* Work to be completed
Collect all lines from the records below that include the word "POOL".

<<<<

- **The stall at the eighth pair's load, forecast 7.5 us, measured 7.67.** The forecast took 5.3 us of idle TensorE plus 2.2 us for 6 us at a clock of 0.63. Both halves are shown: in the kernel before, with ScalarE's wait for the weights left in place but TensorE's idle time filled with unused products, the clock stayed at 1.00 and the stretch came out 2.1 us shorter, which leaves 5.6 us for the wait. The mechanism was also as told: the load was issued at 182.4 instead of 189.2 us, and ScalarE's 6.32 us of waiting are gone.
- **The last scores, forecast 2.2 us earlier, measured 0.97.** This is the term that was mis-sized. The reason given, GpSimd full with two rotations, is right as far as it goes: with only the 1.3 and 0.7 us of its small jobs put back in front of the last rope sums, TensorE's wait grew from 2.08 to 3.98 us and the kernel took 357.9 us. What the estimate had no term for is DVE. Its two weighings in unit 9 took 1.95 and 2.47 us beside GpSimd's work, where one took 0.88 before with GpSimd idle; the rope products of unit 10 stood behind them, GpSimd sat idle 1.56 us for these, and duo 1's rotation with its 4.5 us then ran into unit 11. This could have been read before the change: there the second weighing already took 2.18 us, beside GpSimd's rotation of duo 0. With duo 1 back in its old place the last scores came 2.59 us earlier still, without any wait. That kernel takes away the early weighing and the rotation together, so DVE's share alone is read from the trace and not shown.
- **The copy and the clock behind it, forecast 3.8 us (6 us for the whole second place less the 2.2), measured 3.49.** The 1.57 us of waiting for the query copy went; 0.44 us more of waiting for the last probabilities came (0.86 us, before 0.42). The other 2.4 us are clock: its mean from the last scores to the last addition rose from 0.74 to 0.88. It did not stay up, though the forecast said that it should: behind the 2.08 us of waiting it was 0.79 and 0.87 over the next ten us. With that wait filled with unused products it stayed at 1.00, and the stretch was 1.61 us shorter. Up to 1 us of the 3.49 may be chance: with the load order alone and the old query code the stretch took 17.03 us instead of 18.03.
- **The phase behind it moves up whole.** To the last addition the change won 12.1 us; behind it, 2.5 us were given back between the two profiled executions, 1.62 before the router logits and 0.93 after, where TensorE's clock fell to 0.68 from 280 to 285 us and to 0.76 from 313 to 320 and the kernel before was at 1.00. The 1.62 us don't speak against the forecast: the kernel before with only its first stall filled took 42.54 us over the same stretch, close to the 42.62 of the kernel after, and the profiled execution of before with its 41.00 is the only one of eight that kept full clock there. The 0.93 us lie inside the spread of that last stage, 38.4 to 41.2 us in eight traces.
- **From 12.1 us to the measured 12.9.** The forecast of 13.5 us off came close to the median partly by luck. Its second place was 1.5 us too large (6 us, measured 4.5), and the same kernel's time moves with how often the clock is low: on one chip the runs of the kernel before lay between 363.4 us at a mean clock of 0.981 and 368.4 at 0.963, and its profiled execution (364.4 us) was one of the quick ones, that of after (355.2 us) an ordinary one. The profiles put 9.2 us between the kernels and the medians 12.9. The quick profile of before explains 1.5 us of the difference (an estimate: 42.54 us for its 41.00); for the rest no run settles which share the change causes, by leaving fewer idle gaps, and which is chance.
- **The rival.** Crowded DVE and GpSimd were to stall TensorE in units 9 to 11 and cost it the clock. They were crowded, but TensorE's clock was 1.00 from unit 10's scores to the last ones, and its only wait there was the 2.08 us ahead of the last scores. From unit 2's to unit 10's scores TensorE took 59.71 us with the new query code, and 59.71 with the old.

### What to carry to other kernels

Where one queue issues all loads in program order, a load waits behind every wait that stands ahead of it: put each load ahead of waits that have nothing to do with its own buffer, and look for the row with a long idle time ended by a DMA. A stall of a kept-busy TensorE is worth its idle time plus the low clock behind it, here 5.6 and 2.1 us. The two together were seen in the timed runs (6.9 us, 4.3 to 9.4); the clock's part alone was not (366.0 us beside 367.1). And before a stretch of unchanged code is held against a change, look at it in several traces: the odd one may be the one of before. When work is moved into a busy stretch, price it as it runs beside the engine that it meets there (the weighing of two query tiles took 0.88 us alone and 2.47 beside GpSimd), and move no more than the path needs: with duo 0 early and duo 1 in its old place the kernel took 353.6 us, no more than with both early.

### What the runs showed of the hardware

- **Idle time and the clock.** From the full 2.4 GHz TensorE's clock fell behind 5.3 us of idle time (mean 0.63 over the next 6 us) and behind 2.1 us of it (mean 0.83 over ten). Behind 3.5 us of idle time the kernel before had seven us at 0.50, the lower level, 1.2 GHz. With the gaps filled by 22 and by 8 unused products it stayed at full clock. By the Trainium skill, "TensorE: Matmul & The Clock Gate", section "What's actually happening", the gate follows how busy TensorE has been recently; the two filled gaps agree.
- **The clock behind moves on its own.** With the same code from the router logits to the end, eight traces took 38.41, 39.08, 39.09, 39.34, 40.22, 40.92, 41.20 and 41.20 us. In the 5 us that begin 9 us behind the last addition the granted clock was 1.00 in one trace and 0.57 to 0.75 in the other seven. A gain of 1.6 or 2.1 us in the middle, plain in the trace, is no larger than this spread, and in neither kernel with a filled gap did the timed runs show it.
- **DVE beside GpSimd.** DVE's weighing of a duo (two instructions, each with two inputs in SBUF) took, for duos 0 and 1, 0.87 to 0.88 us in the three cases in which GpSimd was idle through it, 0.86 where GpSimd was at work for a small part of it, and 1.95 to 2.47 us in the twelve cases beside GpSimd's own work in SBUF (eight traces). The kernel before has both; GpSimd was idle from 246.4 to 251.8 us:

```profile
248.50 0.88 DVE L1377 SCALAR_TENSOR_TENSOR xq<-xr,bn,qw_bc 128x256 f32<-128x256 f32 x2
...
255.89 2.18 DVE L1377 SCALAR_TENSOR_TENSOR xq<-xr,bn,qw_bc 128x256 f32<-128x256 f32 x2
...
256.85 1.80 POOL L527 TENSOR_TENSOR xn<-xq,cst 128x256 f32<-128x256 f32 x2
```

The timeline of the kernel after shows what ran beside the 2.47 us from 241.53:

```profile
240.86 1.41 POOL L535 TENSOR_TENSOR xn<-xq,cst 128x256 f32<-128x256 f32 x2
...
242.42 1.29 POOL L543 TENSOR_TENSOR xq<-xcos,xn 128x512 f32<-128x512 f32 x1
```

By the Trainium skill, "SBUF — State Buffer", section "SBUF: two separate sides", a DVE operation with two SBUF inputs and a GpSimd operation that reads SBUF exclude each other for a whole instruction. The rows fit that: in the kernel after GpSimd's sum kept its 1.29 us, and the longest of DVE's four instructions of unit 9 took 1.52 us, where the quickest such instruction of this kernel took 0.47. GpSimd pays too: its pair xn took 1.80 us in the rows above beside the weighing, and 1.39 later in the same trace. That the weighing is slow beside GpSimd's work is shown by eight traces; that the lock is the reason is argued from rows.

>>>>

* Exercise solution
256.85 1.80 POOL L527 TENSOR_TENSOR xn<-xq,cst 128x256 f32<-128x256 f32 x2
240.86 1.41 POOL L535 TENSOR_TENSOR xn<-xq,cst 128x256 f32<-128x256 f32 x2
242.42 1.29 POOL L543 TENSOR_TENSOR xq<-xcos,xn 128x512 f32<-128x512 f32 x1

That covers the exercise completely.